May 7, 1999


Chicano POWs return home

By Jorge Mariscal

The release of the three POWs in Yugoslavia reminds us of previous homecomings and of those who never made it home. That two of the three men are Mexican Americans will not surprise those familiar with the history of Chicano participation in U.S. wars. Always represented in the military services well beyond their numbers in the general population, often volunteering for the most hazardous duty, recipients of the most Congressional Medals of Honor of any other ethnic group, young men of Mexican descent have fought and died for this country since 1848.

A generation ago, Everett Alvarez, flying air support during the Gulf of Tonkin incident, became the first American POW in the Viet Nam tragedy. "Saving Private Ryan" could just as easily have been "Saving Private Rodriguez," for Chicanos were at D-Day and in the frozen fields of Korea. My own family, immigrants to L.A. from the northern Mexican state of Sonora during the Revolution, has sent sons, cousins, and nephews to every branch in the military—my father a Marine in World War II, my uncles in the Navy and Seebees in the same war, my cousins and I in the Army in Korea and Viet Nam. "Mexicans are good fighters," a general once said, and their communities fiercely patriotic, often to a fault.

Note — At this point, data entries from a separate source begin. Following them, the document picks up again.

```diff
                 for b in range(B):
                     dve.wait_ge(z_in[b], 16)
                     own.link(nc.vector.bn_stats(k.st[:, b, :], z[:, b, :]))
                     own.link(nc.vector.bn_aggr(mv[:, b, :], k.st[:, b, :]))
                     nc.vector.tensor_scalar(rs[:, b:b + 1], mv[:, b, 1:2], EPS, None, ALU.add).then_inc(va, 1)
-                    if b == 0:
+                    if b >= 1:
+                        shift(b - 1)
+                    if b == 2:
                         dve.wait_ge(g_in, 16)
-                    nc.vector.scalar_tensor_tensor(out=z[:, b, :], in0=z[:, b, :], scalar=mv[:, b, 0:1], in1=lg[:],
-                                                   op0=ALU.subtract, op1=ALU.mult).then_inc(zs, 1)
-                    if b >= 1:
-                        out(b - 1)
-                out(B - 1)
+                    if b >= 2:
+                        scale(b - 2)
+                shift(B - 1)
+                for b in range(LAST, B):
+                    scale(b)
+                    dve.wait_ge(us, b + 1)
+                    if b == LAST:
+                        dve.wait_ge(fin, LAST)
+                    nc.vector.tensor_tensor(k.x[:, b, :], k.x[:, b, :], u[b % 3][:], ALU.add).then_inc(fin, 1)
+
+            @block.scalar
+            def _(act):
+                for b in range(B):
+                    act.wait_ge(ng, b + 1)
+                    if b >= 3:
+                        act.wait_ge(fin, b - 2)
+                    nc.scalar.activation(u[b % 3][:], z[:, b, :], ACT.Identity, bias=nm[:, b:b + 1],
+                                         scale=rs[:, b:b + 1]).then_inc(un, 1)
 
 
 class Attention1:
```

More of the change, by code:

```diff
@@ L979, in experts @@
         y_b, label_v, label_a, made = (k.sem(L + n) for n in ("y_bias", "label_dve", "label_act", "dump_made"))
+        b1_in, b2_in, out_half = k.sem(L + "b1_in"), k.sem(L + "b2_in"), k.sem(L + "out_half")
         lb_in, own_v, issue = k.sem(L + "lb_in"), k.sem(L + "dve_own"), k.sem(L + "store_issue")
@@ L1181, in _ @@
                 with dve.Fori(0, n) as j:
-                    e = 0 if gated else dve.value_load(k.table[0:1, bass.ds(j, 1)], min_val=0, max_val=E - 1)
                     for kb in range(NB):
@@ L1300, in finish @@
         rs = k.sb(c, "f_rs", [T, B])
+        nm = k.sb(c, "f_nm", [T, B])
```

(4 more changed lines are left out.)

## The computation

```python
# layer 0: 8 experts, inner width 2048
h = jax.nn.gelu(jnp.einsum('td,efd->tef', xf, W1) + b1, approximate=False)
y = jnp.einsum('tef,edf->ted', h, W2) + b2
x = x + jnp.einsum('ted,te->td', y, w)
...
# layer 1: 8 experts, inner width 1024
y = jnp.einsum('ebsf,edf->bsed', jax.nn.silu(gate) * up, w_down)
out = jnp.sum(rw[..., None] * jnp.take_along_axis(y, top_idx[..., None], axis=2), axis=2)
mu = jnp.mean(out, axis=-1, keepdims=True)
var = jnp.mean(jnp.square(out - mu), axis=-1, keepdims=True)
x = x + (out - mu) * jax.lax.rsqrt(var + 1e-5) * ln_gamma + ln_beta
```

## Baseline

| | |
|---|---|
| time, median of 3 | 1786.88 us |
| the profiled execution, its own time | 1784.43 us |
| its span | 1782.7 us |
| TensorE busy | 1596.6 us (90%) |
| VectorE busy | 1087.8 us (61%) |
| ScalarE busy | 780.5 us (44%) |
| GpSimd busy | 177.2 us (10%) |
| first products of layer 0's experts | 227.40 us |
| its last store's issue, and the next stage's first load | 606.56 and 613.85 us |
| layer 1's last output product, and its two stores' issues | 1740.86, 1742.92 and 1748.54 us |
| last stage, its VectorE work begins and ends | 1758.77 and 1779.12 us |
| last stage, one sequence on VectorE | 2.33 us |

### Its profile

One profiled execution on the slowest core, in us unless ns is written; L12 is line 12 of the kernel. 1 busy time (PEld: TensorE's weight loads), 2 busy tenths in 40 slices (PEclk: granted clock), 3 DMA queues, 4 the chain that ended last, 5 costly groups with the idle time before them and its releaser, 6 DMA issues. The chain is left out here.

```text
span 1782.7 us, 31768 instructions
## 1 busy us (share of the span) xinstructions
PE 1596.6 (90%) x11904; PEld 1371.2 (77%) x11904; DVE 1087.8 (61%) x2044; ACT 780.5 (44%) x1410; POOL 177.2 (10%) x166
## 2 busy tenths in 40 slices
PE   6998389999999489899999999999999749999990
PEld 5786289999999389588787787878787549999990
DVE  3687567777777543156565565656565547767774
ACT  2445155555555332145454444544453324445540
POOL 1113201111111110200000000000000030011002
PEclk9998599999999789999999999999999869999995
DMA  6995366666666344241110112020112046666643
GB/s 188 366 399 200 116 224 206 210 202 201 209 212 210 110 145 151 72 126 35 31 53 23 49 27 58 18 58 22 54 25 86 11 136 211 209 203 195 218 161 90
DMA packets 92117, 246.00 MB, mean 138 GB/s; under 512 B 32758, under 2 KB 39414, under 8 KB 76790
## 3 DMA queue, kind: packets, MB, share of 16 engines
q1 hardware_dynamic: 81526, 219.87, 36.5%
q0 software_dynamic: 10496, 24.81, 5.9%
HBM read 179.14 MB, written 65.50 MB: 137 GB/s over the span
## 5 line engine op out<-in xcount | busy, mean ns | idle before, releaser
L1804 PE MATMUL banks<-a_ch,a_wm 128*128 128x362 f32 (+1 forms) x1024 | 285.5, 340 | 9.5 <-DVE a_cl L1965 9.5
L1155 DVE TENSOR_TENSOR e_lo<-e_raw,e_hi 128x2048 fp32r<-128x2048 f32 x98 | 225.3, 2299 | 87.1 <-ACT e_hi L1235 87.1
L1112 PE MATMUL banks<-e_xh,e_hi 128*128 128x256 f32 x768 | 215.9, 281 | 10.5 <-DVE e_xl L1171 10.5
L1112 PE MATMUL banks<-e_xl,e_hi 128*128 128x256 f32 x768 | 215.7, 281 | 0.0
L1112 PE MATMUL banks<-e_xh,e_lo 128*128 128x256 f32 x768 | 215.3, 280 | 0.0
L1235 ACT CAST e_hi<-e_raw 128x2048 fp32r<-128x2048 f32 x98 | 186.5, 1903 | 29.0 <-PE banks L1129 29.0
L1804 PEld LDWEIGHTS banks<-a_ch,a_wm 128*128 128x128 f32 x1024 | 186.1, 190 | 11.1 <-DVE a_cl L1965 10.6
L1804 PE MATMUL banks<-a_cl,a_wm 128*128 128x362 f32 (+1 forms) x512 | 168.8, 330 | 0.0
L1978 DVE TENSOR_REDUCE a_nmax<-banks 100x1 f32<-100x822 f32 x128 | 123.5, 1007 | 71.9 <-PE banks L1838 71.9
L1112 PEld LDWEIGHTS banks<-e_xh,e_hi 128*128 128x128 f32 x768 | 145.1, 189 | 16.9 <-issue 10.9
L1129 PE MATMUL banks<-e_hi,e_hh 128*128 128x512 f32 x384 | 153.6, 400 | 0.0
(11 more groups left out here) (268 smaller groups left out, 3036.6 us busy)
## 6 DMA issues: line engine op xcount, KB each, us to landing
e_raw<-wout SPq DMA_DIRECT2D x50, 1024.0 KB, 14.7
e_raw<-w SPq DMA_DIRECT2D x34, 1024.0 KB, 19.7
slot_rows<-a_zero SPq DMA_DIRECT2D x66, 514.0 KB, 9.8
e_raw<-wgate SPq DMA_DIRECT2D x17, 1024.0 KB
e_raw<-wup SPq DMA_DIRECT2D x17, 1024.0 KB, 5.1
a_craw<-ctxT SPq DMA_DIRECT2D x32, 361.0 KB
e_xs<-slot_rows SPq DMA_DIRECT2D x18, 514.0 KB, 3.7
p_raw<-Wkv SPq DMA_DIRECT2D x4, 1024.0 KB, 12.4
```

Since the Viet Nam era, opportunities in most Chicano communities have not improved. Plagued by the redistribution of wealth upwards during the 1980s, successful roll-backs of the minimal gains of the Civil Rights movement, and declining high-school graduation rates, working and middle-class Chicanos find themselves locked out of California's elite universities and excluded from the state's high tech future. In high schools across the country, young men and women of Mexican ancestry whose families have recently immigrated are especially attracted to Junior ROTC programs in order to prove they are Americans.

Military recruiters are eager to exploit the situation. They know two important facts: 1) that so-called Hispanics tend to stay in the military longer than other groups, and 2) that Latinos will make up the largest pool of available 18-year olds for well into the next century. The Pentagon recently considered revising the military aptitude test in order to admit scores of Latinos who previously had failed the exam. These facts together with diminishing life chances mean that Chicanos will be on the frontlines of every U.S. military intervention for decades to come.

Thirty-five years ago, LBJ's Secretary of Defense Robert McNamara created Project 100,000, a program that lowered physical and "mental" admission requirements for the military, and funneled thousands of poor Black and Latino young men into the killing fields of Viet Nam. In the 1990s, what the Pentagon calls a volunteer army is in fact a thinly disguised economic draft.

This is not to question the patriotism of Mexican American enlistees. It is merely to point out that for many working class people, the military is one of the few ways out of a world of limited opportunity and continuing discrimination. Besides military service, Chicanos will be well-represented in the high-growth industries of state security and law enforcement. Former POW Andrew Ramirez's brother is a police officer; Andrew has expressed an interest in a police career. The parents of Steven Gonzales are prison guards at the maximum security facility in Huntsville, Texas.

Viet Nam was then; Yugoslavia is now. It is never wise to draw historical parallels too closely. Yet the similarities between the current situation and the early years of the war in Southeast Asia are striking—poorly defined objectives, internal debates about bombing vs. ground troops, blind optimism about technological superiority, and a resolute foe with a rich tradition of defeating invading armies. Certainly no one doubts that the current leadership in Belgrade is despicable. But are Americans willing to sacrifice their sons and daughters every time U.S. political and corporate interests demand they do so? How many more black granite walls inscribed with the names of the dead are we prepared to build?

During the late 1960s, Chicanos and Chicanas created their own anti-war movement to protest the destruction being perpetrated by their government. President Nixon took a special interest in the anti-war demonstrations organized by the National Chicano Moratorium Committee in Los Angeles from 1969-71, precisely because it was the first time an ethnic working-class community had opposed the environmental havoc and human genocide that was taking place in Southeast Asia. On August 29, 1970, LAPD and Sheriffs broke up the largest event, killing three people in the process including L.A. Times reporter Rubén Salazar.

The history of Mexican American opposition to senseless wars has been erased from school textbooks and the media; it is not well-known even within Spanish-speaking communities. Unless we revive that history for the next century, there will be many more Chicano POWs and many more Chicano dead. As Chicana poet Maria Herrera Sobek puts it in her poem titled "Silver Medals":

The silver medals
purple hearts
medals of conquering heroes
Hung on Chicano homes
Another Mexican American hero
Brought home under the stars and stripes.
Long gone the need
To prove his manhood.
Long gone the need
To prove his red-blooded genealogy.
And only the stars
Twinkle at our foolish pride.


Jorge Mariscal is a professor at University of California, San Diego and the editor of "Aztlan and Viet Nam: Chicano and Chicana Experiences of the War" (University of California Press, 1999).